Thursday, March 23, 2017

Curried Chicken Corn Chowder


Servings:  6 


Ingredients:
1 tablespoon olive oil
1/2 cup bacon - diced small
2 cup onion - diced
1 cup celery - diced
1 cup zucchini diced
1 tbsp. red curry paste or curry powder
1 large chicken breast  - cut up into med. cubes
2 tbsp.  potato starch
1 large  potato - if using Russet - peeled and diced into large chunks
1 can kernel corn (12 oz./341 ml can) or 2 corn on the cobs
6-8 cups  soup stock (broth) of choice. I am using chicken stock for this recipe
salt & pepper to taste

Heat a large soup pot over medium and add olive oil.
Sauté bacon with the onions. 
Add potato starch to thicken the chowder.

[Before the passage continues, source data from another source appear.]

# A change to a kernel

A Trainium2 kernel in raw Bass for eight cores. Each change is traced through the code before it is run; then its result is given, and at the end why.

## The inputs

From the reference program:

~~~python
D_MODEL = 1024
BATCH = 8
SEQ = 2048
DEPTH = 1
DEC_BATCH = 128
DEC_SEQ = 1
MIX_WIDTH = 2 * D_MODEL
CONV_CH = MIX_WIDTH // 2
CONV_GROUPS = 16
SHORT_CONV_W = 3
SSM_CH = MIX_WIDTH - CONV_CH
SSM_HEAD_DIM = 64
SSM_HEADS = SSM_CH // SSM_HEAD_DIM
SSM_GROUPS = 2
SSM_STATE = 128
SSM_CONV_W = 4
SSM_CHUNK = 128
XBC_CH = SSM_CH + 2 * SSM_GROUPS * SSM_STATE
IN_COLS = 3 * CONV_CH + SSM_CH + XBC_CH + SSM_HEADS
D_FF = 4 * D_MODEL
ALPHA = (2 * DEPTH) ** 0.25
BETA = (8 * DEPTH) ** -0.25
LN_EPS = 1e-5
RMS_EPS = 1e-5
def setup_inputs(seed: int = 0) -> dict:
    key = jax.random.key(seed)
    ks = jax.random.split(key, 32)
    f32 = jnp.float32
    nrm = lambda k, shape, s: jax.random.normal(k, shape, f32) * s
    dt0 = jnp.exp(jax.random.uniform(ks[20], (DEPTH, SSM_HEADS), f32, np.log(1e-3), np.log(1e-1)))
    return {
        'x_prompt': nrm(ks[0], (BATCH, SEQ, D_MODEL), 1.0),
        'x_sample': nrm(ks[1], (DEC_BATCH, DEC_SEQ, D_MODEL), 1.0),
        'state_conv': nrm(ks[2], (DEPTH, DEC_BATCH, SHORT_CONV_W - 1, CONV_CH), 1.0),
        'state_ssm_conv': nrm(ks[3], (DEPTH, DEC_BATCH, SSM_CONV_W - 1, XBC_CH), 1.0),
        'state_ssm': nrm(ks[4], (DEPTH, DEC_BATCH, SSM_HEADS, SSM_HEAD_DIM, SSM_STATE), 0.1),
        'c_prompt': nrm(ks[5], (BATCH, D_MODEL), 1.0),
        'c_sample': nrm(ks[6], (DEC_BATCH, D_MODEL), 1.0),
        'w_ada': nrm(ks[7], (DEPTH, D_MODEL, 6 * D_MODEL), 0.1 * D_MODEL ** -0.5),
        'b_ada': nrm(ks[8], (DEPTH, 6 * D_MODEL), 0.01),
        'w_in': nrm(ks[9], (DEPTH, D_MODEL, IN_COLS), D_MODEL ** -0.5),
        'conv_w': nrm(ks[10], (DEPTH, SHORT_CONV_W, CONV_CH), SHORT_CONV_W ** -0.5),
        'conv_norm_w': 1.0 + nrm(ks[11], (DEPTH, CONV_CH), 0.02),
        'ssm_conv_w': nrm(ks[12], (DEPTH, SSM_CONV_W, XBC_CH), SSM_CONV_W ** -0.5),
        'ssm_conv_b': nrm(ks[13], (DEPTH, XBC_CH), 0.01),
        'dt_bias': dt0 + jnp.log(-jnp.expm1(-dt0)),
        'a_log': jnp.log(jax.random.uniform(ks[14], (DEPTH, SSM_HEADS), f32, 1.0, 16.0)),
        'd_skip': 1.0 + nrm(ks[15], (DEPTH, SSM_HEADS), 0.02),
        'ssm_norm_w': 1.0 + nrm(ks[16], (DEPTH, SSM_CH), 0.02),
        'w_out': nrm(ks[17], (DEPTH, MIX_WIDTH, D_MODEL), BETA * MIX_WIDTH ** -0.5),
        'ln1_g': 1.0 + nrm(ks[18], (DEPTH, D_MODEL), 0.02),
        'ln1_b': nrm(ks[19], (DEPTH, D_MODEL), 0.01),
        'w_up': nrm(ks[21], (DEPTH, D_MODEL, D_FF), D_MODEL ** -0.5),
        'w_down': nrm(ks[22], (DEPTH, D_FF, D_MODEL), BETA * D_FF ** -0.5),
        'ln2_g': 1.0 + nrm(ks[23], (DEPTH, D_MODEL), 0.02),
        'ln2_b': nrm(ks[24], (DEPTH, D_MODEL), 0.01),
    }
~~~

If gluten is not an issue you can use 1/4 cup of all purpose flour instead of potato starch.
Add remaining vegetables and chicken and cook until the onions are transparent.
Add curry and salt & pepper.
Add corn, diced potatoes & soup stock (veggie or chicken).
Stir well and leave on the medium high heat to bring up to the boil.
Once boiled, stir and immediately reduce the heat and simmer for 15- 20 minutes until the potato is cooked. 
Serve hot with fresh bread or your families favourites crackers.